Malgré l'instauration d'un couvre-feu, les manifestants continuaient à défiler dans les rues de Libreville et de Port-Gentil, réclamant le départ du président de la République, Omar Bongo, qu'ils soupçonnaient très fortement d'être le commanditaire de l'assassinat du leader de l'opposition gabonaise. Omar Bongo était ainsi sur le départ mais parvint à rester au pouvoir grâce, dit-on, grâce au soutien des réseaux françafricains.

Plusieurs entreprises françaises, à l'exemple de ELF, font évacuer les ressortissants français qu'elles emploient. Des soldats français assuraient la sécurité de la cité ELF et du consulat de France touchés lors des émeutes.

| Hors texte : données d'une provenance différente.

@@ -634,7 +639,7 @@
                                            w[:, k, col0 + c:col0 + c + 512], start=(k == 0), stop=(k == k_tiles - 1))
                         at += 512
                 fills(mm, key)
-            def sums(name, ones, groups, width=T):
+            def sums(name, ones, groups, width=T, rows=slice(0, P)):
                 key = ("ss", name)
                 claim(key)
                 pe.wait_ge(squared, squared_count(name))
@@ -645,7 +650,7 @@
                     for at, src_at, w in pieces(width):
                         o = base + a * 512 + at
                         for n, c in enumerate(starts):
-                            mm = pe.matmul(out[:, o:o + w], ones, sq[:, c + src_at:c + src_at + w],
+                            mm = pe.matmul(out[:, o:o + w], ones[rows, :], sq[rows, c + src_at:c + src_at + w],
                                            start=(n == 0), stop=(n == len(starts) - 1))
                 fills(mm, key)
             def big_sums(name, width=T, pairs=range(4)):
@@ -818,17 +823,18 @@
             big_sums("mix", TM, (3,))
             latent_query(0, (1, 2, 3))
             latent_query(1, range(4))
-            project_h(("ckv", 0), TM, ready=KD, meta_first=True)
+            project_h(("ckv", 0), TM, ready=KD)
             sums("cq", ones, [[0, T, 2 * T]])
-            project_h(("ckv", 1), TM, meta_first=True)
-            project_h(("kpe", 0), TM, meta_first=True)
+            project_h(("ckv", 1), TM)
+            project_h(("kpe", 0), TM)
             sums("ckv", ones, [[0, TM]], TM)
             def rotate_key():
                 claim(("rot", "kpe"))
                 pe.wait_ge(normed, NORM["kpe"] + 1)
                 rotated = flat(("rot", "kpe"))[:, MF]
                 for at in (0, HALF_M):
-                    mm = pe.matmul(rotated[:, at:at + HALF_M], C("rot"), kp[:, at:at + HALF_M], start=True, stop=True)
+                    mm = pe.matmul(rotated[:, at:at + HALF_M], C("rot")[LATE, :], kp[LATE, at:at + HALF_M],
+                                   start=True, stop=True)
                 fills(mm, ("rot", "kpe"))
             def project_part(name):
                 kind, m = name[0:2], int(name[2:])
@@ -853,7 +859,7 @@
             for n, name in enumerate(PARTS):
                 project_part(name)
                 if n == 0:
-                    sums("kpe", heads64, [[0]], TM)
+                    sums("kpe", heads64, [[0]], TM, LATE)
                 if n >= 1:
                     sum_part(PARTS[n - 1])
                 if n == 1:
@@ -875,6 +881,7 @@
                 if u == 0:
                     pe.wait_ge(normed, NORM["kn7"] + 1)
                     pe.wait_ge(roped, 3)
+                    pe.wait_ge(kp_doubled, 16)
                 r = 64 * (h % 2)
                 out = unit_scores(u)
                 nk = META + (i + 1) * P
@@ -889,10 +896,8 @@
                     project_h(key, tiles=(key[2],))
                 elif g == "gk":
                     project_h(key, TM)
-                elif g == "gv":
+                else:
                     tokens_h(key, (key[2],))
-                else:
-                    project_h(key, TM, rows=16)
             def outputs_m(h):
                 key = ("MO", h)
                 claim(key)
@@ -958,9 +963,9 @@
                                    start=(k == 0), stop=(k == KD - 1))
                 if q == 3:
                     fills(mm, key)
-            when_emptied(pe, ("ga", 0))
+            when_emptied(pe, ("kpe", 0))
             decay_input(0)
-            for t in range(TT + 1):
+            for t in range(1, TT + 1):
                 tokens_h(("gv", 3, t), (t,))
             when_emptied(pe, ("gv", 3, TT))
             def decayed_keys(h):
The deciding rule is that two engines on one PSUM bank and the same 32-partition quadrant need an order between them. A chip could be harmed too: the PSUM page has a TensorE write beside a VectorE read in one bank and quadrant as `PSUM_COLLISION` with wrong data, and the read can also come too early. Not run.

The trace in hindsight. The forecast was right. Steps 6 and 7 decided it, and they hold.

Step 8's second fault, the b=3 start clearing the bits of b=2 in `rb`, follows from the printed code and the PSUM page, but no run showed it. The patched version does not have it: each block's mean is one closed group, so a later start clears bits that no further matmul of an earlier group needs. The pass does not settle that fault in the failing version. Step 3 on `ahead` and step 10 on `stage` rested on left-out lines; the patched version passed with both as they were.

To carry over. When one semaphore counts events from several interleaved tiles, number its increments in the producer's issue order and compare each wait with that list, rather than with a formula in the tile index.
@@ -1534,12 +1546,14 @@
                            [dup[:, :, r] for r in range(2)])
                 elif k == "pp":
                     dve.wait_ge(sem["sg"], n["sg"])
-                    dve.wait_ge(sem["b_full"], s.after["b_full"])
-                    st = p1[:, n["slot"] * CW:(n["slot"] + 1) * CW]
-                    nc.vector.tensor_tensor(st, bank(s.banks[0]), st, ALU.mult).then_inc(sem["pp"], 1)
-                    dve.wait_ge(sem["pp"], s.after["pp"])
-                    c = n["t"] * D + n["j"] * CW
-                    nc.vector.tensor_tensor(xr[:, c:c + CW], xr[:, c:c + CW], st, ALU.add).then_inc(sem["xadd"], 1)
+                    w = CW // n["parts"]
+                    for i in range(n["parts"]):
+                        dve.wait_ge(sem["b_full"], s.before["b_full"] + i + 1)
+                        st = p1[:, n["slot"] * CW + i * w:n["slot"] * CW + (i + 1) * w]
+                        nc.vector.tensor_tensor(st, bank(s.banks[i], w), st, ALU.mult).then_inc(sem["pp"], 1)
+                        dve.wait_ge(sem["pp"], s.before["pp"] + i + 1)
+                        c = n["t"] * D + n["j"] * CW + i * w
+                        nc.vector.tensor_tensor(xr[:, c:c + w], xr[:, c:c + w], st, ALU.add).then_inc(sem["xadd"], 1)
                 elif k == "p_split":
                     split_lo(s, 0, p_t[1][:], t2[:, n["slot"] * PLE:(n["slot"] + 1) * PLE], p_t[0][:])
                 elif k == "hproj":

Des années auparavant, notamment en 1972, Joseph Rendjambé avait été emporté par la vague d’arrestations qui, sous prétexte d’un complot communiste contre le pouvoir politique en place, fut suivie de son emprisonnement aux côtés de de feu Pierre-Louis Agondjo-Okawé, et d’un certain nombre d’étudiants de la capitale. Il avait subi alors, comme d’autres, les interrogatoires musclés du redoutable policier français Georges Conan et des pressions de toutes sortes. Mais rien n’y fit. Il fit preuve de sa force de caractère et ne céda à aucune compromission.

Considéré par beaucoup comme un martyr de la période Bongo, il laissera derrière lui l'image d'un homme caractériel prêt à se battre pour ses principes.